0
votes

I want to run "N" concurrent operations in asyncio . This is the general layout of my code.

def heavy_operation(): 
   # Heavy operation 1....N  I want to run concurrently.
for x in range (N) :
  heavy_operation() 

heavy_operation is GET request I make to an API. A few lines of string at once. Since N is near 100 my code runs slowly.

Solutions without using for-loop are also fine as long as the heavy operations are running concurrently.

1

1 Answers

0
votes

If your heavy operations are not async (defined with async def and actually awaiting IO operations), asyncio won't do you much good because it is single-threaded and suited for parallelizing IO. When parallelizing CPU-bound code, you can use threads directly, like this:

import concurrent.futures

with concurrent.futures.ThreadPoolExecutor() as pool:
    for i in range(N):
        pool.submit(heavy_operation)  # you can also add positional arguments

Note that if heavy_operation is CPU-bound, it is likely that your code will run no faster than the sequential version due to the GIL. In that case you can try changing ThreadPoolExecutor to ProcessPoolExecutor to run heavy_operation in separate python processes.

If heavy_operation is IO-bound (e.g. it uses requests to download http), the optimal approach would be to convert it to async by switching the underlying library to one that supports asyncio, such as from requests to aiohttp. Then you'd use asyncio.gather to run heavy_operation in parallel, as shown here and elsewhere.

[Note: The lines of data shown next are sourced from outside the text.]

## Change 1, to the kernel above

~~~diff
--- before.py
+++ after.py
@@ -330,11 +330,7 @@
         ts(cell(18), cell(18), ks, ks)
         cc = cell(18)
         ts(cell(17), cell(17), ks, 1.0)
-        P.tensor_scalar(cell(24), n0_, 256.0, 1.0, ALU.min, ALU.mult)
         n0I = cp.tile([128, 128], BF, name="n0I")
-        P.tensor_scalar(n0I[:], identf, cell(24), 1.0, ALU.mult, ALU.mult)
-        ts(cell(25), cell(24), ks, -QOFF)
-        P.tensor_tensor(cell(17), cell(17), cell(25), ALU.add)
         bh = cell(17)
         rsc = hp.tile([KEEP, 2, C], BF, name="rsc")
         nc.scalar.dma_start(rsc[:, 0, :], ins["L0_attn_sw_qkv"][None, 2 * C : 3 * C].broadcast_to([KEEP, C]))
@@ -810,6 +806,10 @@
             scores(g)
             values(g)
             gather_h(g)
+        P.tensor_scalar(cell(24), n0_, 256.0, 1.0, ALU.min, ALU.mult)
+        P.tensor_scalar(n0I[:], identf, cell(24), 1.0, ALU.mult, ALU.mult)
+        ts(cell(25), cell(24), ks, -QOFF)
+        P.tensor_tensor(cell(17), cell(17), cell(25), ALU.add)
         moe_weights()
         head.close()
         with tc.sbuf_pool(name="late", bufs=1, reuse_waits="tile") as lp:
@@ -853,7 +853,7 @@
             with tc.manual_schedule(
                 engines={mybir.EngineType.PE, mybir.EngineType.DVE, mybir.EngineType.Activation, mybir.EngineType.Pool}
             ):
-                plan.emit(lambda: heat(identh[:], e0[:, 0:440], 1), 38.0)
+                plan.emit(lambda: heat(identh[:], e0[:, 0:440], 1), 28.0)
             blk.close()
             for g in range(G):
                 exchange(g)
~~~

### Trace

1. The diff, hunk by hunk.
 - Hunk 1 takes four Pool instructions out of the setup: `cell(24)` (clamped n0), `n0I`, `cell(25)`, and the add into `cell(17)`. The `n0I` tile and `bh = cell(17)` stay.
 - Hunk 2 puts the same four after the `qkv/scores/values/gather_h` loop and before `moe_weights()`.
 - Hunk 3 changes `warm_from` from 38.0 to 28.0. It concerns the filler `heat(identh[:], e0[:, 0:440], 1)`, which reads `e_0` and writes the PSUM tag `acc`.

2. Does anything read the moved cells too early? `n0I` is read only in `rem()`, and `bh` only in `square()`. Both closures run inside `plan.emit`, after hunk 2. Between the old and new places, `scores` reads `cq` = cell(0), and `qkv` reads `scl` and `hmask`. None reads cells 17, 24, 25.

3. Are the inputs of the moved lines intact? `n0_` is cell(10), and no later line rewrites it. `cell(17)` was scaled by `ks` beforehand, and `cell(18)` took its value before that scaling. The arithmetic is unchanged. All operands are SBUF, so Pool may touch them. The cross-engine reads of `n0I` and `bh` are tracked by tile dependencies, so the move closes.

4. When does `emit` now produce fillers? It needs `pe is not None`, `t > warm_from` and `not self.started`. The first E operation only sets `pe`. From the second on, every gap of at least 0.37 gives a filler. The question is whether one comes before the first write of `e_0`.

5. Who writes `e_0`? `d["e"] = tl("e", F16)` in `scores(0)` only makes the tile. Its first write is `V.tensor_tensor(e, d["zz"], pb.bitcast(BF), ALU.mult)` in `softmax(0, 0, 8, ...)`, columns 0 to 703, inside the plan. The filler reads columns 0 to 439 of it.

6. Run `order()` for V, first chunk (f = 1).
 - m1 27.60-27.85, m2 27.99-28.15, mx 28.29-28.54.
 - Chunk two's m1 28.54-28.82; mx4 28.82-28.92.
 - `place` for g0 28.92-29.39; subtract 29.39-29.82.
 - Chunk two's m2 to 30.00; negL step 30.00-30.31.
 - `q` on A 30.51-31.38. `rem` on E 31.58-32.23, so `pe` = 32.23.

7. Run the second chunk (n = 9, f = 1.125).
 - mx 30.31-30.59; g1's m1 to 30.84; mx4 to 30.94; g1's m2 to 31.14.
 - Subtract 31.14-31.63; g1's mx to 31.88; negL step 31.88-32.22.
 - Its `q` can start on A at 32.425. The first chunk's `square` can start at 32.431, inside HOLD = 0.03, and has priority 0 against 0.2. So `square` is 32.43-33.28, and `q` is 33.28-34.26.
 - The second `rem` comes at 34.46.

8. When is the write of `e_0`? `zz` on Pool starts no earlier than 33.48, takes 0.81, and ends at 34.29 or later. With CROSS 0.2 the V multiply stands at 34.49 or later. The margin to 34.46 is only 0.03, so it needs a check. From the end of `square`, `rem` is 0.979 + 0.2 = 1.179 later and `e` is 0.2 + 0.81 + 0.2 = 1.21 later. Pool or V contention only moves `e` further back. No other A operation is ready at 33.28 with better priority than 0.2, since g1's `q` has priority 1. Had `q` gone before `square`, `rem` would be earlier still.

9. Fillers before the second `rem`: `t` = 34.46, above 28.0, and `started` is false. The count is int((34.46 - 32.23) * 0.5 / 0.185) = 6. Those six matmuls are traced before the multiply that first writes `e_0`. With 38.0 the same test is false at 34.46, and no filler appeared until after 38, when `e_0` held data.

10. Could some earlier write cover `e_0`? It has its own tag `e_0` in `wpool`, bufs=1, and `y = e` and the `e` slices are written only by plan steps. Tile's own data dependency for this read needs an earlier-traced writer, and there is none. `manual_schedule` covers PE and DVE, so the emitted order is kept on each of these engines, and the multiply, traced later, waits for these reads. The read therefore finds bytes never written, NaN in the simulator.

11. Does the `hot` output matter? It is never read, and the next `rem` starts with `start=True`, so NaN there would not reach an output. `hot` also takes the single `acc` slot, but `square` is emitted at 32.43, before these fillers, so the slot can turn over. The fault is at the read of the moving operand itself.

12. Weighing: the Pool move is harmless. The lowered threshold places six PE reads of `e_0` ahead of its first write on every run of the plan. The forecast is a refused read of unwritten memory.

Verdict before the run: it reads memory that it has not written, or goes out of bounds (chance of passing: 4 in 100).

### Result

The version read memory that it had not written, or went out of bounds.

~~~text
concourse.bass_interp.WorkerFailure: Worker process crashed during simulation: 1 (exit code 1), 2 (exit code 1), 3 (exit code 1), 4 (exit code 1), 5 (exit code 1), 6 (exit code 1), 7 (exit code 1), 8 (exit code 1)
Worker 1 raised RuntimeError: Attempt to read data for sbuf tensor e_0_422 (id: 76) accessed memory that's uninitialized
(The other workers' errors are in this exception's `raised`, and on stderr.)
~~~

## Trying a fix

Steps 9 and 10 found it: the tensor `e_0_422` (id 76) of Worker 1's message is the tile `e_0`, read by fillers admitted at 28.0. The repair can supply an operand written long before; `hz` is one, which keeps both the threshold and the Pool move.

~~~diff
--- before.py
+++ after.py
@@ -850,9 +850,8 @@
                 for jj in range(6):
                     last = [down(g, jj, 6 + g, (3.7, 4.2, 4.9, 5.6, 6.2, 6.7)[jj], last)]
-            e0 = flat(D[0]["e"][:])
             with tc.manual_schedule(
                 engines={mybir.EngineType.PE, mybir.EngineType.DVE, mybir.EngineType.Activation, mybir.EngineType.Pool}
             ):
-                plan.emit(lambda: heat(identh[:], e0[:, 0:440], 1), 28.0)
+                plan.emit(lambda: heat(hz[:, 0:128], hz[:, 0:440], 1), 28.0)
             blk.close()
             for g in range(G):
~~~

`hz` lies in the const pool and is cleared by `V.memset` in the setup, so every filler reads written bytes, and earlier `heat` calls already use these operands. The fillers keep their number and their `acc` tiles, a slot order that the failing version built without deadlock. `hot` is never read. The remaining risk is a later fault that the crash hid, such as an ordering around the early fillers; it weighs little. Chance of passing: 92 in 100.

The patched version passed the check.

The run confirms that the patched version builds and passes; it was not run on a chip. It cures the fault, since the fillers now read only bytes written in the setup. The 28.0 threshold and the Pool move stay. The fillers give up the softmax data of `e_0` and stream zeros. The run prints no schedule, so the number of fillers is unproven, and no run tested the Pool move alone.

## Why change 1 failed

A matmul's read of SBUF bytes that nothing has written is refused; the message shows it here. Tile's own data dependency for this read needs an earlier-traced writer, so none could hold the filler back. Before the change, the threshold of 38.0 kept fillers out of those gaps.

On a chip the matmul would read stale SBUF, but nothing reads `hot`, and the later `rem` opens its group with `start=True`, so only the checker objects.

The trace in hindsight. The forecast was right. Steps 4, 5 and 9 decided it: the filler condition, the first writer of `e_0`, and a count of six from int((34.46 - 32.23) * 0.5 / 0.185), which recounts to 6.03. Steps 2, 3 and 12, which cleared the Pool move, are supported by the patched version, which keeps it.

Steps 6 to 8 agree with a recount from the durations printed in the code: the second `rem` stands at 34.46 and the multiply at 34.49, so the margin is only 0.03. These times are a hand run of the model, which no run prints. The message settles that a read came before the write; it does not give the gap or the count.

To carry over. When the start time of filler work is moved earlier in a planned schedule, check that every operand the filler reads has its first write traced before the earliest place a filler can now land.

Having said that, I'd also add that, in practice, spawning 100 threads (assuming you want all your requests to run in parallel) won't encumber a modern system. You'll just need to pass that number to the ThreadPoolExecutor constructor, and it will work fine. The benefit of an asyncio is that you get a solution that: a) actually scales, because it will work equally well for 10, 100, or 10,000 concurrent connections, b) avoids many pitfalls with threads, such as race conditions, and c) automatically provides other goodies such as reliable cancellation and timeouts.